I snorted and tossed my purse on the floor. “You have no clue, Ream. No fucking clue. That’s so not true.”

“Did you cry over what that bastard did to you? He fuckin’ touched you, Kat. He cut your face and beat you. Did you ever cry?”

I stiffened. “What?”

“You heard me? I was in the hospital with you and not once did I see you cry. A guy fuckin’ did that to you and you didn’t cry. A week at the farm … not once did you break down. You control everything about your emotions. You don’t take one moment for yourself and let what you’re feeling in.” He looked over his shoulder as he changed lanes. “The only time I see you lose control is when you’re angry. Tell me, Kat, when you were diagnosed, did you cry?” Oh God. “Did you feel sorry for yourself for five minutes? My guess is you didn’t.”

“I cried when Emily came home.”

“That’s exactly it. You cried for her. But never for yourself.” He looked at me and I quickly looked out the side window. “I think it’s great you’re taking control over this disease, baby. But you still need to grieve. You need to tell the people that mean the most to you and stop trying to control what they will do if they knew.”

I remained silent. I couldn’t speak. I didn’t want to hear it.

“So my advice, don’t argue with me this weekend. If you do … then you’ll find out what being turned on and not having release is.”

Holy shit. “Are you kidding me? You can’t do that?”

He nodded. “Sure I can.”

Fuck, I didn’t like the sound of that. Double fudge brownie cookie-dough fuck. What a bastard. “I hate you.”

“We’ll see.”

I didn’t like the sound of that either.

***

Why did she always have to wait for me?

I was so sick of her pity. Of her constant need to be around me.

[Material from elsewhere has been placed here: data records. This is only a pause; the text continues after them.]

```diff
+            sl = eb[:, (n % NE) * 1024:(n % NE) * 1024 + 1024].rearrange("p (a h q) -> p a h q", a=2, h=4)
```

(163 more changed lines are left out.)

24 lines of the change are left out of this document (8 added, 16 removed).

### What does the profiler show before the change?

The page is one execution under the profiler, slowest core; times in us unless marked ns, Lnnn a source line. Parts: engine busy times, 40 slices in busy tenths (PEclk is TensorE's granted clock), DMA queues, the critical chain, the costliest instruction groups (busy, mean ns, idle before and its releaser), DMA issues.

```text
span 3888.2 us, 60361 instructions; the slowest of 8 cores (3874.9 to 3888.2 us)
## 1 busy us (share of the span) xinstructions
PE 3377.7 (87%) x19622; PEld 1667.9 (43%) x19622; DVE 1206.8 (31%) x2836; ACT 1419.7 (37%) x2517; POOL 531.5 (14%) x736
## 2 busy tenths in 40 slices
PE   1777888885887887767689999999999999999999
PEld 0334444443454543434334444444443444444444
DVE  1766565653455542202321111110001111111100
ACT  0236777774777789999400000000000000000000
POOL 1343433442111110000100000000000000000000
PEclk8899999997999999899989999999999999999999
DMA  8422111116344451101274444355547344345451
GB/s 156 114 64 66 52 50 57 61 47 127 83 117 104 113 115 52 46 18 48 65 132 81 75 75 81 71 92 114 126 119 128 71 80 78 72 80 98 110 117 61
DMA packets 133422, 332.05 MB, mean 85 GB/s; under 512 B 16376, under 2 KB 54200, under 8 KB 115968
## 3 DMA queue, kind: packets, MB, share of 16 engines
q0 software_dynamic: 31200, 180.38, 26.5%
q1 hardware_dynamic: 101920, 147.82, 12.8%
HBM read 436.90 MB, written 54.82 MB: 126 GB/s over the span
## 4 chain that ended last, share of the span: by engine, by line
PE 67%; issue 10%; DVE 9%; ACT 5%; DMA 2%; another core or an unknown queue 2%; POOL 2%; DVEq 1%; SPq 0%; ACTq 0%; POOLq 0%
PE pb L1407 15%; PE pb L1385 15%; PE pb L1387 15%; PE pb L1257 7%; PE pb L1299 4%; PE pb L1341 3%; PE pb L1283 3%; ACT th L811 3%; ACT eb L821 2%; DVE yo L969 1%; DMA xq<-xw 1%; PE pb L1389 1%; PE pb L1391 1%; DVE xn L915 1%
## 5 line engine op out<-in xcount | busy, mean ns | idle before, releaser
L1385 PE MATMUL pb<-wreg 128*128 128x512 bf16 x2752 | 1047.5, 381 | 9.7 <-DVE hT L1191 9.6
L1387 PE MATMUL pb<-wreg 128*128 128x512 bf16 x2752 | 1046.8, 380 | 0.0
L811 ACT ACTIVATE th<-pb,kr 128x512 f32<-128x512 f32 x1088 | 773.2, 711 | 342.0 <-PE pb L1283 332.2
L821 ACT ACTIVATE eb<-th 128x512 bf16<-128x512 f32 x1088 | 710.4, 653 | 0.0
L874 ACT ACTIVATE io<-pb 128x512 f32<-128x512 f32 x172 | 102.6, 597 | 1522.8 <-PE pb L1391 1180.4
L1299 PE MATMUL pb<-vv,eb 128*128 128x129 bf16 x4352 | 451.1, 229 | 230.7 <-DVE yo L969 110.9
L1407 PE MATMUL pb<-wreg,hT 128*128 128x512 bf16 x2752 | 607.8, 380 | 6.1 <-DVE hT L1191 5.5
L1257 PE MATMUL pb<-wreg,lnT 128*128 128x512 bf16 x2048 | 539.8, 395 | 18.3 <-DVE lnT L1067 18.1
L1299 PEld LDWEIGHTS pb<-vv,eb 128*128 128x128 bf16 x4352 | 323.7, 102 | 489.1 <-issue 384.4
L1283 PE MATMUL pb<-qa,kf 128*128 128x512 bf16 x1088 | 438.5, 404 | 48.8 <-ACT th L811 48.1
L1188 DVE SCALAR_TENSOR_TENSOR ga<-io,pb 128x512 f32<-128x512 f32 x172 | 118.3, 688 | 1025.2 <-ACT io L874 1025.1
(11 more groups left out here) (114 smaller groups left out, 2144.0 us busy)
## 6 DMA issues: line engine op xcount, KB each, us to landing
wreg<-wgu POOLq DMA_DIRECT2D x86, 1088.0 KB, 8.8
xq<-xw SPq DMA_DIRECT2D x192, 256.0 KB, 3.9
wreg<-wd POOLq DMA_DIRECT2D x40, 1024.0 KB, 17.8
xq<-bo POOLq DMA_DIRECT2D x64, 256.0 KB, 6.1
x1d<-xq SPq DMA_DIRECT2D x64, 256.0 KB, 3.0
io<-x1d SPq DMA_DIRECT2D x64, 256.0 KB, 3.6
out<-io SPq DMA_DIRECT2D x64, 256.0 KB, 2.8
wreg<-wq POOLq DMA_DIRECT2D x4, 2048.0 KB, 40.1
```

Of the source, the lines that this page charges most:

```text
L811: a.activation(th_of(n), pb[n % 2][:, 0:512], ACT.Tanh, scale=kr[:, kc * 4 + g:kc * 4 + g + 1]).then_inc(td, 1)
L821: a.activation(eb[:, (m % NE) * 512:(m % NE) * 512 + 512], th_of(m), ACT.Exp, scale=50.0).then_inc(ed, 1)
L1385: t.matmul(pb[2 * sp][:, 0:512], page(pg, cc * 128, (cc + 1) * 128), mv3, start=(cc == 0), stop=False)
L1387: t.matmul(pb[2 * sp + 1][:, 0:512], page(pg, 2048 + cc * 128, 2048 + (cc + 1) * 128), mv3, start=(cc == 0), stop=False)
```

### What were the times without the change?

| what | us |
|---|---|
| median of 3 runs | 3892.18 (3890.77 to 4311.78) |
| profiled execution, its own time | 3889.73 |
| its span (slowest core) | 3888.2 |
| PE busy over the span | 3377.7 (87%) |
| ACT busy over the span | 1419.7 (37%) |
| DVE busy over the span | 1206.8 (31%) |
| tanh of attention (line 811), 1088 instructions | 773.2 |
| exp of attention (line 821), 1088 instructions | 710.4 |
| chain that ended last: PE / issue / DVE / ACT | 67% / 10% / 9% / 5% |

She was standing at the top of the stairs, and I wanted to push her down them. I hated that she knew where I went. It was almost like she was glad I was trapped there.

I hated that she tried to comfort me.

There was no comfort.

I didn’t want it.

I didn’t want anything. Not from anyone.

Something nudged my shoulder, and I pushed the offending disturber away with a flick of my wrist. I rubbed my head against the hard glass trying to get comfortable again when suddenly my glass pillow was taken away.

I opened my eyes and saw Ream standing outside the car, his hand on the door, his faded blue jeans snug against his muscular thighs, and damn he was too delicious to resist with a sleepy head.

“Let’s go, beautiful.”

I unclicked the seat belt and it snapped back in place. He had a black bag thrown over his shoulder, and I hoped like hell he had packed my comfy pajamas. The ones they’d taken me to the hospital in, I’d asked Matt to burn. He stepped aside as I slid out of the car and took in the surroundings.

Shit. It wasn’t a luxury spa. It wasn’t even a hotel. It was a tiny cottage surrounded by … I breathed in … pine trees. The car door slammed behind me, and then I heard the crunch of snapping twigs under his feet as he walked toward the cottage—better description: shack.

“Really, Ream? If you were trying to win me over, this certainly isn’t doing you any favors.” I stayed by the car afraid to leave the luxury.

“Get your ass moving, Kitkat.”

The three porch steps he stepped on creaked under his weight, and I imagined he’d fall right through them before the weekend was up. Why the hell would Ream bring me here? There was nothing quaint about the place. Shit, the place needed a coat of paint and … he better not have brought me here to paint.